Relevant articles >> 1, 2, 3
     Whilst there are many real and serious environmental problems, man-made global warming is a contrived political issue. The end of earth scenarios linked to global warming have been successful in mobilizing public opinion in favour of reducing industrial activity in order to cut CO2 emissions. However, an independent petition organized by the Oregon Institute for Science and Medicine signed by 17,000 independent scientists states that increased CO2 levels do not cause deleterious changes in climate or weather; indeed they lead to increased plant growth.(79)
      Iron Mountain style propaganda has resulted in a raft of anti-car measures being introduced across the developed world. Private motoring has to rank as one of the highest achievements in personal freedom of the twentieth century. Now the elite are doing everything possible to curtail that freedom. A tax on carbon is now one of the major proposals of advocates of global taxation(80) and the  U.K. government has already announced plans to impose satellite vehicle tracking and road tolls (see chapter 12).
     The blueprint for the economic destruction of the U.S through war is the policy paper entitled Rebuilding America's Defenses written by the neo-conservative think-tank Project for the New American Century in year 2000. (81) It recognizes the need to pursue an indeterminate series of wars in order to protect American interests. The U.S. Government has also stated that the War on Terror may never end.

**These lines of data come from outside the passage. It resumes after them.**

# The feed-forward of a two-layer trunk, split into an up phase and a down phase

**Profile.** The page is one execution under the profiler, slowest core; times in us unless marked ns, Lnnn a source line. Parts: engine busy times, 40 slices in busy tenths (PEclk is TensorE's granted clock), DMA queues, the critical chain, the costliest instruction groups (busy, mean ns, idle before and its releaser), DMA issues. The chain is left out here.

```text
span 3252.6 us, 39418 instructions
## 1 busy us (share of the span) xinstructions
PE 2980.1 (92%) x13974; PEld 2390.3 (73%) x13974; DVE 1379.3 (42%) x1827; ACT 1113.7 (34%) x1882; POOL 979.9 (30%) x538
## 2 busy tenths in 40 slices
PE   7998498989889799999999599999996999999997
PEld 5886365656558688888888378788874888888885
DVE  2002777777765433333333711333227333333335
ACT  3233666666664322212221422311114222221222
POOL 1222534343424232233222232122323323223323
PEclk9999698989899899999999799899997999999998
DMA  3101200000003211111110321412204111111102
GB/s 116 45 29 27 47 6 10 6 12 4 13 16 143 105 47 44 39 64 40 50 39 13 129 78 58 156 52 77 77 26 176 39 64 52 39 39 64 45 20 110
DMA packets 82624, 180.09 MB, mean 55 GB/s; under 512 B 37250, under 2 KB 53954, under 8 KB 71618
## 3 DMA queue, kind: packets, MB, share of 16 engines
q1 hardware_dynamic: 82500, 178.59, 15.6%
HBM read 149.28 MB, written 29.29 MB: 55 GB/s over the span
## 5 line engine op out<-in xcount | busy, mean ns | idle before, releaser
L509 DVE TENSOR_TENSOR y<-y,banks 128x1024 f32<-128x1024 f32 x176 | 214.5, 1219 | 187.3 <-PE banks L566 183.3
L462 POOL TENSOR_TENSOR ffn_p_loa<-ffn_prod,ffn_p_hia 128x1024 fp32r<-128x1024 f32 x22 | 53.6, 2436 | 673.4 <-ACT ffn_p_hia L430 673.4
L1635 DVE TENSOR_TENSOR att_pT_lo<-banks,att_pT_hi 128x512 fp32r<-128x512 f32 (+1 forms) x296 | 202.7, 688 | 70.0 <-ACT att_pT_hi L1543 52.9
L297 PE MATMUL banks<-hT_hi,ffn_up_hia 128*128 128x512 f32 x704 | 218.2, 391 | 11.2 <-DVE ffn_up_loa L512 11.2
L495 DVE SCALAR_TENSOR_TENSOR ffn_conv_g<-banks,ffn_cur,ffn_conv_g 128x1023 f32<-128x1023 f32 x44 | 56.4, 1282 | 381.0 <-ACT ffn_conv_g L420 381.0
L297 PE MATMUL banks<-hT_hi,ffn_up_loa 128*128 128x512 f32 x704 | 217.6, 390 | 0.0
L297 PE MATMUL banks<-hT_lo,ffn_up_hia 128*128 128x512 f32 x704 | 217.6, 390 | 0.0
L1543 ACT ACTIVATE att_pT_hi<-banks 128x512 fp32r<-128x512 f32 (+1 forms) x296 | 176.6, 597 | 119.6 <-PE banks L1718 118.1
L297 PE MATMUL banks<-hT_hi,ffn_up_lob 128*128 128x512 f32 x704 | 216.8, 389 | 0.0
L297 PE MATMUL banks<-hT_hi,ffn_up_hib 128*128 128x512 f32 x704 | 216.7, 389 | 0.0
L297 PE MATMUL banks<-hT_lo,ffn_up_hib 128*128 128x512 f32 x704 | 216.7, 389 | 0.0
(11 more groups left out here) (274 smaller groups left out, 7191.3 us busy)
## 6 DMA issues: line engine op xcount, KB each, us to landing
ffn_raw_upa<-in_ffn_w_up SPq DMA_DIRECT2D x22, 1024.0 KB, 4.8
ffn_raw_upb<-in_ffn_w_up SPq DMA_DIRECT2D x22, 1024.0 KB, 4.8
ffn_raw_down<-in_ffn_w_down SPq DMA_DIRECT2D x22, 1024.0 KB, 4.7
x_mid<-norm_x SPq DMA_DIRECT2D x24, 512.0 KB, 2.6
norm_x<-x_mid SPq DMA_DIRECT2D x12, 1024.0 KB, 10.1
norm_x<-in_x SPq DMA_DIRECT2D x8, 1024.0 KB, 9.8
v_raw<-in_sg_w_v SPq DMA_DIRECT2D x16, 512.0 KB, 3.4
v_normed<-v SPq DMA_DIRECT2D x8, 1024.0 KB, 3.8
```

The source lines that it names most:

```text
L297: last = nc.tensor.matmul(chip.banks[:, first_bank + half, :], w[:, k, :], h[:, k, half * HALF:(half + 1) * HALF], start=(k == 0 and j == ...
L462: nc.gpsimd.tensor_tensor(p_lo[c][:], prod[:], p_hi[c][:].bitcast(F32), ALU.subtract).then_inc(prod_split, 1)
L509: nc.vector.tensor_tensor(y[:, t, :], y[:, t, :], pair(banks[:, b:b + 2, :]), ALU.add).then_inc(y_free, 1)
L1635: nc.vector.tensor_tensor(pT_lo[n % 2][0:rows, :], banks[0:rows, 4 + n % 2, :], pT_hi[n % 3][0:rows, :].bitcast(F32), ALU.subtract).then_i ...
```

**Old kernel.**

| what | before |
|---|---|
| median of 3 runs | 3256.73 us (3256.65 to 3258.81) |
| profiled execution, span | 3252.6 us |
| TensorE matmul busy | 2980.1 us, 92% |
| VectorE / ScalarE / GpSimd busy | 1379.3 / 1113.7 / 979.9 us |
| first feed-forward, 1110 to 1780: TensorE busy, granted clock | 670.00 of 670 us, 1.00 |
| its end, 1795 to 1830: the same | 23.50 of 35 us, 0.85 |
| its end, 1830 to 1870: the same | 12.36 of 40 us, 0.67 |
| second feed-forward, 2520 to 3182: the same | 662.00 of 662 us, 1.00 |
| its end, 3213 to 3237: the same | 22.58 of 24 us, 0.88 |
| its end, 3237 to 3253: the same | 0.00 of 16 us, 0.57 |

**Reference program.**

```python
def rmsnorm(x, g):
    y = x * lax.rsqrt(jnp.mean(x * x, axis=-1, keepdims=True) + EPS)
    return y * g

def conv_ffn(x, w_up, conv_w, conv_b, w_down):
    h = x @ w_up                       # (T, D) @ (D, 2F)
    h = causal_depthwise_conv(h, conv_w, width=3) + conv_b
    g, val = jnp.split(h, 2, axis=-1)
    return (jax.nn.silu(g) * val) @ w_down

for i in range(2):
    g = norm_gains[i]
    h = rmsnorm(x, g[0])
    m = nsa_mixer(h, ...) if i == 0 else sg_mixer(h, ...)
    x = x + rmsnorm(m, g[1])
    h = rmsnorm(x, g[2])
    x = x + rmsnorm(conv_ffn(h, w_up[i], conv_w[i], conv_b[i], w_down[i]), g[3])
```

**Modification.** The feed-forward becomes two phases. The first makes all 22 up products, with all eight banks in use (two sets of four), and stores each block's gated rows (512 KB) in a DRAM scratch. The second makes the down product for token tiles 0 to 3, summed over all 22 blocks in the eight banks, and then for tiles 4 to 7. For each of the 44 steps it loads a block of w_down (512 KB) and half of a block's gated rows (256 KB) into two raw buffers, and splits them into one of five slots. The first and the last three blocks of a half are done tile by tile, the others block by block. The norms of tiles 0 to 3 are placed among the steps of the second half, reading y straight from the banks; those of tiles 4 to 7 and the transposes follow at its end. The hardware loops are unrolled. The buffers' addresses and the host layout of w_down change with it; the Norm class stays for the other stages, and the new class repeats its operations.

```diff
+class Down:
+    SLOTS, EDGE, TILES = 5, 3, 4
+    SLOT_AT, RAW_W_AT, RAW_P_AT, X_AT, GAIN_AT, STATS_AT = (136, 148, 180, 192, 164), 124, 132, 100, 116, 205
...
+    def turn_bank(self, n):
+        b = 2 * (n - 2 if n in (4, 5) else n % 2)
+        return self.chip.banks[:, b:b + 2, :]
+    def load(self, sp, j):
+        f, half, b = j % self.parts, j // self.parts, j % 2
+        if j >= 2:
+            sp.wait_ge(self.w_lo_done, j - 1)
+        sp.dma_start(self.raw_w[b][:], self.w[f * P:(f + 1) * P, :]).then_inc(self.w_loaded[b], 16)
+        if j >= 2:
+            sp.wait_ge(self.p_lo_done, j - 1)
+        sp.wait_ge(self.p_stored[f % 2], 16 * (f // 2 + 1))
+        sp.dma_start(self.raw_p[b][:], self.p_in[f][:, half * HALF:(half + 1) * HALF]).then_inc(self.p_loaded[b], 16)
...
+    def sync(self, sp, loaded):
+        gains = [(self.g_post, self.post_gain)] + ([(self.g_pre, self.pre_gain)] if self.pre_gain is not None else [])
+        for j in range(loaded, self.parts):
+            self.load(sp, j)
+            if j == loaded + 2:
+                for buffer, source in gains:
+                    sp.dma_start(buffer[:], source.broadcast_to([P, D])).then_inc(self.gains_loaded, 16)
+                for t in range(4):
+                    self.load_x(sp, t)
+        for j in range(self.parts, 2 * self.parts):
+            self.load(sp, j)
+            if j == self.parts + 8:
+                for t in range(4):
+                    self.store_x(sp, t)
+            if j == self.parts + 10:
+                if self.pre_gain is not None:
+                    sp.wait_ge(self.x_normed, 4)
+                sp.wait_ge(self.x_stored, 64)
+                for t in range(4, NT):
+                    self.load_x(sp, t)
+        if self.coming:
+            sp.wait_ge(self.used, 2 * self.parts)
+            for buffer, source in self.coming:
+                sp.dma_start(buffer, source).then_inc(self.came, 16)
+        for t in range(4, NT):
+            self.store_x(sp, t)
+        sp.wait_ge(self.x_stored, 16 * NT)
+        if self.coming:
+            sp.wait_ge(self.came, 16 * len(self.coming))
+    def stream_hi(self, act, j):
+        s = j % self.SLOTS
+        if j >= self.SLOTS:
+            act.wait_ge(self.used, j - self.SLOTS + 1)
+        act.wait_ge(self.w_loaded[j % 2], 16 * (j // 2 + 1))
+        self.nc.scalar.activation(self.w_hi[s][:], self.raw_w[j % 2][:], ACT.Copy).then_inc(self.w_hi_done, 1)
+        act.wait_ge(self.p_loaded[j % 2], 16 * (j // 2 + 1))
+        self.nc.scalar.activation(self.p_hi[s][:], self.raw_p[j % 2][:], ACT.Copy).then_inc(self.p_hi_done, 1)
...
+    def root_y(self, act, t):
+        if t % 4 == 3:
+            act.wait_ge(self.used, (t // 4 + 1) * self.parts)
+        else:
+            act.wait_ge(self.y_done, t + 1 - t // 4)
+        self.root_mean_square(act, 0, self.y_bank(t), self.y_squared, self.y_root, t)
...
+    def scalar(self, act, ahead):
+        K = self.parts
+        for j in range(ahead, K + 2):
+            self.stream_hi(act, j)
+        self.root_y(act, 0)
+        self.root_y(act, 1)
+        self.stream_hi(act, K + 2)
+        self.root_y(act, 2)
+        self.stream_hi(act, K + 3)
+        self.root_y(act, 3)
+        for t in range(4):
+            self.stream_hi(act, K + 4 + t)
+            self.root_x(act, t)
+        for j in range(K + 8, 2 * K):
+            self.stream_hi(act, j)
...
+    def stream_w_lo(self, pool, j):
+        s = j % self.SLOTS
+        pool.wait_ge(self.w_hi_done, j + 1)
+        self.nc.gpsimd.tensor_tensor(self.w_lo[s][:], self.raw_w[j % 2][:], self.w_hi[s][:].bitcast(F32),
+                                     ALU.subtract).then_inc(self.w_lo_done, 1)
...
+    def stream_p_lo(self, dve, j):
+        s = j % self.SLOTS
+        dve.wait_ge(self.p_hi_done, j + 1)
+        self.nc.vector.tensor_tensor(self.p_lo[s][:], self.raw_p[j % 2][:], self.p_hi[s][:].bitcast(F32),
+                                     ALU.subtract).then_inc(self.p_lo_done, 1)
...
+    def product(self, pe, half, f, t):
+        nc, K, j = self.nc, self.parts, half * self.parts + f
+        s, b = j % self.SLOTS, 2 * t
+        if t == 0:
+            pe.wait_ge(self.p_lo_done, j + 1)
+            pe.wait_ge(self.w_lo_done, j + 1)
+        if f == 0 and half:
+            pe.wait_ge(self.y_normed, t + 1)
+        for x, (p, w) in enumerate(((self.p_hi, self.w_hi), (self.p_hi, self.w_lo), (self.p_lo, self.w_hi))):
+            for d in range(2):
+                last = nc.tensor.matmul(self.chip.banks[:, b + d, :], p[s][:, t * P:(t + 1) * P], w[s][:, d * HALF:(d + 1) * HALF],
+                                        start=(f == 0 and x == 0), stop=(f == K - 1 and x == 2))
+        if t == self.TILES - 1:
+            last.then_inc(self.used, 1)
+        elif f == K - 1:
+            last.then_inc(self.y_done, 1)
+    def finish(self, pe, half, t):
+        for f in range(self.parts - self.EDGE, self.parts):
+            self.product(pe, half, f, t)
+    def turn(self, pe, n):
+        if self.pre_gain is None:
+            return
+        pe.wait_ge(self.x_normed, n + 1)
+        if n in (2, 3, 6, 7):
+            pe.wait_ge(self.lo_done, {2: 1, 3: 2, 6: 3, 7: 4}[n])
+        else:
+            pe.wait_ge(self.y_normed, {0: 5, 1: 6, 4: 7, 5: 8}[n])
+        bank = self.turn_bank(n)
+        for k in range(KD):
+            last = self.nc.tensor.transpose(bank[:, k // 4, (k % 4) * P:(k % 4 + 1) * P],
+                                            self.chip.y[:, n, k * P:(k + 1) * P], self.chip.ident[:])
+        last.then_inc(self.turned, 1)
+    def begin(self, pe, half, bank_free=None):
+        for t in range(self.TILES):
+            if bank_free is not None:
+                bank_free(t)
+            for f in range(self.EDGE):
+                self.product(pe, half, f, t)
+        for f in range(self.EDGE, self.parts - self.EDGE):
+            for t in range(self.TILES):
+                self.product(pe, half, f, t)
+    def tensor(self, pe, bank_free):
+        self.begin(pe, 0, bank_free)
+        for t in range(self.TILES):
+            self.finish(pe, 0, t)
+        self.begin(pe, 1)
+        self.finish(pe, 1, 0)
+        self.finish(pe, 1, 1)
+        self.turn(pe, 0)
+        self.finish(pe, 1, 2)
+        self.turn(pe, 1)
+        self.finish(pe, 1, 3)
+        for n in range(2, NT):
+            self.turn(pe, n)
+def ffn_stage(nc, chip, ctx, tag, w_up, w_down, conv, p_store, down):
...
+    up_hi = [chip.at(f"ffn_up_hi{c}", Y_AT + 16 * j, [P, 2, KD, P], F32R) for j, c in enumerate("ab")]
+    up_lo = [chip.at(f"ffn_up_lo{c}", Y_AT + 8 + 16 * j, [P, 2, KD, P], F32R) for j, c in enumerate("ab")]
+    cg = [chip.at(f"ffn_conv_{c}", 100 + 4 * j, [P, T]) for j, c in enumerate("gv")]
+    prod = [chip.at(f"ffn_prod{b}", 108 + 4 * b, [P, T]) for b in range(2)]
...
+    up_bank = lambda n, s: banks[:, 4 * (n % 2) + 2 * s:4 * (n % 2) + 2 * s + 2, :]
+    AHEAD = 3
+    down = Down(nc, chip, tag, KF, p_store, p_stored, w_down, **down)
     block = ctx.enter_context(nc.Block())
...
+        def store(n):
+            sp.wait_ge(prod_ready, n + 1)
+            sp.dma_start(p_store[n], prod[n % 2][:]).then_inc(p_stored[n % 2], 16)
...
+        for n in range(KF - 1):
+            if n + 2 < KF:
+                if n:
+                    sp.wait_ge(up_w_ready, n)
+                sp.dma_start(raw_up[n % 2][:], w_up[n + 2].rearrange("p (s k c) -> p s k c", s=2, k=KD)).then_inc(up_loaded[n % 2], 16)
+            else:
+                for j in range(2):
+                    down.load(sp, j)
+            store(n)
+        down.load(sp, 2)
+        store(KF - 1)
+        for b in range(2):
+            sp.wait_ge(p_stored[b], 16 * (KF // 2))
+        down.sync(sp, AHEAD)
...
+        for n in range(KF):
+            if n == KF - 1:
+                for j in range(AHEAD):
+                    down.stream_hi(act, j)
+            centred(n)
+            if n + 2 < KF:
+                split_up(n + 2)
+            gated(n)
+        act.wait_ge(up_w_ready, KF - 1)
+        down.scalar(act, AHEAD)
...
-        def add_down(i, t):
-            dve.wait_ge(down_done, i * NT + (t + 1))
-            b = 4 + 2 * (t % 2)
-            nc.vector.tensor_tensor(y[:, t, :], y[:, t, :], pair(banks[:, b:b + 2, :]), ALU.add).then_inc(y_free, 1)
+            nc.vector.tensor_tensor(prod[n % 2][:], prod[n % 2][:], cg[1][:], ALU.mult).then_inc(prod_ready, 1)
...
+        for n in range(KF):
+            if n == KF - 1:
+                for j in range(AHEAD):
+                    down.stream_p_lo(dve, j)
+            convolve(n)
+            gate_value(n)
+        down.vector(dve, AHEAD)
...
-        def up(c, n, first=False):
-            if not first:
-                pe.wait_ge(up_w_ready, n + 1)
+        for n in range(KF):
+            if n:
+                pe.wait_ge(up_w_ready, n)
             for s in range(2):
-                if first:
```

     In 1984 George Orwell outlined the real Machiavellian purpose of war:
     The primary aim of modem warfare... is to use up the products of the machine without raising the general standard of living... The essential act of war is destruction, not necessarily of human lives, but of the products of human labour. War is a way of shattering to pieces, or pouring into the stratosphere, or sinking into the depths of the sea, materials which might otherwise be used to make the masses too comfortable...
     The Report From Iron Mountain repeats Orwell's conclusion:
     The production of weapons of mass destruction has always been associated with economic "waste." The term is pejorative, since it implies a failure of function. But no human activity can properly be considered wasteful if it achieves its contextual objective... In the case of military "waste," there is indeed a larger social utility. In advanced modern democratic societies, the war system... has served as the last great safeguard against the elimination of necessary social classes... The continuance of the war system must be assured, if for no other reason, among others, than to preserve whatever quality and degree of poverty a society requires as an incentive, as well as to maintain the stability of its internal organization of power.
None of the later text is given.